Reproduce each line of the entries that carries "change".

(Records from a dataset)
────────────────
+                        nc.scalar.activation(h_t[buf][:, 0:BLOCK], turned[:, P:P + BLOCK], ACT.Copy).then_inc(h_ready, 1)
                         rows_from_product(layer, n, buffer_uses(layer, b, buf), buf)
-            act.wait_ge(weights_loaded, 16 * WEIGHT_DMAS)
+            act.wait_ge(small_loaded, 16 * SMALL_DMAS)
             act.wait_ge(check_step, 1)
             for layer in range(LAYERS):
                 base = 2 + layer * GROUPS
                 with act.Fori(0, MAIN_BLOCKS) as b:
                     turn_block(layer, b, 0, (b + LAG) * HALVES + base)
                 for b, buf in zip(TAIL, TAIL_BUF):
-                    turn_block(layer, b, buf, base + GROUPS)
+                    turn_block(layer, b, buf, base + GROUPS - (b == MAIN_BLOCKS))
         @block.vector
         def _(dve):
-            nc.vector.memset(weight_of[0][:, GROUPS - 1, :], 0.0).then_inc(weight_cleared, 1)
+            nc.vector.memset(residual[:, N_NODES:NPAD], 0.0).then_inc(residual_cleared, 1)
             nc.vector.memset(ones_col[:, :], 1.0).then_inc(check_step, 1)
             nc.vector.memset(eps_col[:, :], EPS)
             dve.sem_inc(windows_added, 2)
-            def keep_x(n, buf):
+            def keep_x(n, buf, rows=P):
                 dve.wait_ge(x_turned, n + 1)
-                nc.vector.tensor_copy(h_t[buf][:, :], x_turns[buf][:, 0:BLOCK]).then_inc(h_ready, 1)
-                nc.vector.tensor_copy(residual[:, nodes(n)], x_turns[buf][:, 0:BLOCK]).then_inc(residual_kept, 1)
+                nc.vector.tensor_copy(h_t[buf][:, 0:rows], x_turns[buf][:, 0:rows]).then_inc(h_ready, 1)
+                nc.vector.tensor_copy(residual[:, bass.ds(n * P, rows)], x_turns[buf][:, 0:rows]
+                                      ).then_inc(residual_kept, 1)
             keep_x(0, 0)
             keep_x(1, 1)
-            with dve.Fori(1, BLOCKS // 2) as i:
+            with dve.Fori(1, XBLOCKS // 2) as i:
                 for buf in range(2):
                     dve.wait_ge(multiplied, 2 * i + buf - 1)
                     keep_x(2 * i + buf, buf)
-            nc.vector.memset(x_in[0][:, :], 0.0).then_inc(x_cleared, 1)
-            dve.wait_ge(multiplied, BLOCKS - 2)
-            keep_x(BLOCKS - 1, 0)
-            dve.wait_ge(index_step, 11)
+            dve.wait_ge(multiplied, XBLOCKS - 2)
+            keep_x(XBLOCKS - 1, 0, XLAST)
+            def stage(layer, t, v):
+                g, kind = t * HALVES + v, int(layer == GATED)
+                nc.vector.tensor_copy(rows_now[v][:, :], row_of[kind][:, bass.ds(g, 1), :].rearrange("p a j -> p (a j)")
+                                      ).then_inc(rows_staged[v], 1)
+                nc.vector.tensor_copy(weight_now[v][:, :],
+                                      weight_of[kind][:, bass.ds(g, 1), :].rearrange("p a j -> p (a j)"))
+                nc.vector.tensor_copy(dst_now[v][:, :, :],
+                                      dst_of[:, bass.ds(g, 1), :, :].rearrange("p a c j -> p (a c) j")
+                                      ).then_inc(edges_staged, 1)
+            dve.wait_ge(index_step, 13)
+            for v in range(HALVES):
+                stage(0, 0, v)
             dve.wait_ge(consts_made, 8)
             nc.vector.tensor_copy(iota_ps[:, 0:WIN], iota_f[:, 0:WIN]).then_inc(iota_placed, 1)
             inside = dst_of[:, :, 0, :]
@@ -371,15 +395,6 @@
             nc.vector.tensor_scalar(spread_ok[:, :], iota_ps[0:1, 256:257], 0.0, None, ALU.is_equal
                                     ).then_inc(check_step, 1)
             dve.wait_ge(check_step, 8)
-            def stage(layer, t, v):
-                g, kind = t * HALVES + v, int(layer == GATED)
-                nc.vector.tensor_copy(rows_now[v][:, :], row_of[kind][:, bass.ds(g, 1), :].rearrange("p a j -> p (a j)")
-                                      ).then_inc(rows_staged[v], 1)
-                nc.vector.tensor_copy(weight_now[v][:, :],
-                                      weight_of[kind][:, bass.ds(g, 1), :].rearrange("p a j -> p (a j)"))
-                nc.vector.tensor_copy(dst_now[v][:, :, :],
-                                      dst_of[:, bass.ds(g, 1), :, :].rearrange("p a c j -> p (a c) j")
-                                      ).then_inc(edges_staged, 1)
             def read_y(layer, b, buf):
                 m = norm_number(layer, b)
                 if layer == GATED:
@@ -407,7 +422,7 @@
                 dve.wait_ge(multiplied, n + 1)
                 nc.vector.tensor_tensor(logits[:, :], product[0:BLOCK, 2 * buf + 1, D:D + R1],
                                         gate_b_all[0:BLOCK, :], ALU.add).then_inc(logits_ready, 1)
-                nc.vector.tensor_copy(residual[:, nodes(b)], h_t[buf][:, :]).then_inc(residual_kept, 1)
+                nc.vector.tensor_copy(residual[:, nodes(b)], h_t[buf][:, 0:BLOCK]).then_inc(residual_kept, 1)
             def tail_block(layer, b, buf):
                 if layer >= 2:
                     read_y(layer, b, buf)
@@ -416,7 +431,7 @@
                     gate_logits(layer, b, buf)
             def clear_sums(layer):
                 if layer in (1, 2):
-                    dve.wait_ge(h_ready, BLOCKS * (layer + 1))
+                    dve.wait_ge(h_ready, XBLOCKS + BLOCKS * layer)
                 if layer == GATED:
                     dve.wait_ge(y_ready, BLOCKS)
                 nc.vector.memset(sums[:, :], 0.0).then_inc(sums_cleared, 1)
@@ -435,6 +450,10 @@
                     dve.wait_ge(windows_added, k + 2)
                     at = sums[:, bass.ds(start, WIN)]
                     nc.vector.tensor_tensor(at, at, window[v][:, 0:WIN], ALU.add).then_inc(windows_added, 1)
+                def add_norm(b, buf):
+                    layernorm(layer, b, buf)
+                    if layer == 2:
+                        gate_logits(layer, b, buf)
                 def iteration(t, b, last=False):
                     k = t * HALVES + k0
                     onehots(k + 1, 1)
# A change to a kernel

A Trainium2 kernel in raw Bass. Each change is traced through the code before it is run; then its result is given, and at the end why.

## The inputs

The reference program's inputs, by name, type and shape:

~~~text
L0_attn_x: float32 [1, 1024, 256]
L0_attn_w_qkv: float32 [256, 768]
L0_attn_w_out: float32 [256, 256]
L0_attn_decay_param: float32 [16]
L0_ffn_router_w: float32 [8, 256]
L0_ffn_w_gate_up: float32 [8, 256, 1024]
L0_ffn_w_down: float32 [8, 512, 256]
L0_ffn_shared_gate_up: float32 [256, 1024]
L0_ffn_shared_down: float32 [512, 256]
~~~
────────────────
_Exercise output_
# A change to a kernel
A Trainium2 kernel in raw Bass. Each change is traced through the code before it is run; then its result is given, and at the end why.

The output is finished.